Quick Links

  • The House committee responsible for the DOE budget has passed a FY2012 appropriations bill, details here. Total funding for DOE Science is down .9% from FY2011 at $4.8 billion. HEP gets a .2 percent increase, Biological and Environmental Research is whacked %10.6, with the committee opposed to climate and atmospheric research being funded by DOE. The language about DUSEL argues against it becoming a DOE lab, but money is made available to keep options open. There is support for Fermilab’s Project X (the “intensity frontier”), but a warning that it may not be possible to continue funding both the “intensity frontier” and the LHC (the “energy frontier”).

    Fermilab this week announced a program to offer a “voluntary separation program” under which they hope 100 employees will voluntarily leave. They’re clearly trying to better position the lab for tight budgetary conditions ahead.

  • Over in the Czech Republic, Lubos Motl is hanging out with President Vaclav Klaus and is one of the contributors to his 70th birthday Festschrift. Lubos may have a career ahead in Czech politics, too bad he left the US just before the Tea Party movement got going. He would have fit in quite well with them, but I guess at least in the Czech Republic, he can legally become President some day.
  • From Physics World, it seems that Lawrence Krauss will be joining with 13 other very prominent academics to teach at New College for the Humanities, a new private university in London. The new university has caused quite a stir in Britain, since it’s unlike anything else there. Tuition will be set at US private college levels, $29,000/year, twice what other British universities charge. The business plan is not public, but Wikipedia says 10 million pounds in funding for the first two years is coming from private investors, with the 14 senior academics getting a 1/3 equity stake in the venture. It’s unclear how much teaching they’ll each be doing, since most will retain their current positions elsewhere and just give anything from one to 20 lectures per year.
  • The LHC is doing quite well, with over an inverse femtobarn delivered to the experiments already. For the latest, take a look at the slides of the talks here. At the KITP, there was a very interesting talk by Tim Nelson. He addresses the question of whether the LHC detectors, once their searches aimed at standard speculative ideas such as supersymmetry and extra dimensions turn up empty, can be reconfigured to look for other sorts of exotic possibilities, ones that the current triggers are not sensitive to.
  • There’s an article here about filmmaker Errol Morris, whose new film “Tabloid” is coming out later this year. I saw it a few months ago at a showing in New York, and highly recommend it. It’s one of the most surprising and amazing documentaries I’ve ever seen. Real life is much stranger than fiction. In the article, Morris describes his early career, which included having Thomas Kuhn throw an ashtray at him and have him kicked out of the graduate program in philosophy at Princeton. He moved on to Berkeley, where he hung out with Dan Friedan:

    “I felt that he had destroyed my life,” said Morris. It left him reeling for years to come: He still remembers sitting in a coffee shop at Berkeley with Daniel Friedan, a fellow Princeton exile and the son of feminist icon Betty, and commiserating over the frustrating time they’d had out East.

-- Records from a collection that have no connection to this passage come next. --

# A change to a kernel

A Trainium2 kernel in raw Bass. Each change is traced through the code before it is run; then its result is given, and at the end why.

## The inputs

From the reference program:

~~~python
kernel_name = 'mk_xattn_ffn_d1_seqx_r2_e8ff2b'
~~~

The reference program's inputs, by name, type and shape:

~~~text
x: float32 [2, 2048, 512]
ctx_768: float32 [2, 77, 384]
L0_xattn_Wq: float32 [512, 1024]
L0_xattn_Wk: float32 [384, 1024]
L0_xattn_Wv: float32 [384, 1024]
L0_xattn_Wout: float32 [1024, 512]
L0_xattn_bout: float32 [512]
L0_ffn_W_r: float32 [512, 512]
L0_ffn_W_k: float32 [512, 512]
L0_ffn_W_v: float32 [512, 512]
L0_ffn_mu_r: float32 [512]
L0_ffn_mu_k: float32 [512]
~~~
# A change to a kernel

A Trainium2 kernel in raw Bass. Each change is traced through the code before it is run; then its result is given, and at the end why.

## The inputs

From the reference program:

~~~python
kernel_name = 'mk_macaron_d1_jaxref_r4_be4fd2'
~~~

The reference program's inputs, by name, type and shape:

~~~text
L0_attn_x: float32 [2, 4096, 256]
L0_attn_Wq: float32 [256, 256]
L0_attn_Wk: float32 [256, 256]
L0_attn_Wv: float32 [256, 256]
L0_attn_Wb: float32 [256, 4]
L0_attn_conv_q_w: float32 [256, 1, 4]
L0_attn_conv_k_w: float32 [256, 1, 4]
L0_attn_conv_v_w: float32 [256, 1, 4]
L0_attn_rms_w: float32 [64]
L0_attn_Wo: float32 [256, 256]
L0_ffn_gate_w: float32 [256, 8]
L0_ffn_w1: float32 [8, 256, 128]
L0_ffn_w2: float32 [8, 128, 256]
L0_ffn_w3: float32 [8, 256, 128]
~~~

    “I’m talking about all these problems that I had with Kuhn, which was a constant refrain, and he’s telling me about all the problems he’d had in the physics department,” Morris recalls. “He said, you know, ‘They just could not appreciate me. I had discovered a new kind of physics!’ And I thought, ‘Oh, no. This looks bad. This looks very, very, very bad. This is not going to turn out well. We’re both going to the nuthouse.’ ”

    Of course, they didn’t. Friedan would go on to win a Macarthur Fellowship, and be recognized for his pioneering work on string theory. Morris, meanwhile, left academia behind once and for all to make a movie about a pet cemetery, called “Gates of Heaven,” which became a cult classic, and which Roger Ebert described as one of the 10 greatest films ever made.

  • There’s a conference going on this week and next at the ETH in Zurich on quantum gravity, with slides appearing here. My long held belief about quantum gravity is that it’s a problematic subject unless some way can be found to connect it to unification with the rest of physics, and thus some sort of testability or good reason to believe one is on the right track. Matthias Blau promotes string theory by arguing that it should be judged:

    not by, say, its failure to (so far?) provide specific predictions for BSM physics, or disgust with some of the hype and overblown claims regarding string theory (I may share your feelings . . . )

    Among other things, he explains some of the problems with M-theory, then notes that Tom Banks has a highly mystifying recent proposal about this:

    For very recent proposal for how to deal with (some of) these issues, see T. Banks, Fuzzy Geometry via the Spinor Bundle, with Applications to Holographic Space-time and Matrix Theory, arXiv:1106.1179 (and then please explain it to me . . . )

    His talk, together with the recent preprint Is string theory a theory of quantum gravity?, provides a good understanding of what the problems are facing attempts to use string theory to quantize gravity, from the point of view of a string-enthusiast.

    For the latest from the LQG camp, see Carlo Rovelli’s talk here.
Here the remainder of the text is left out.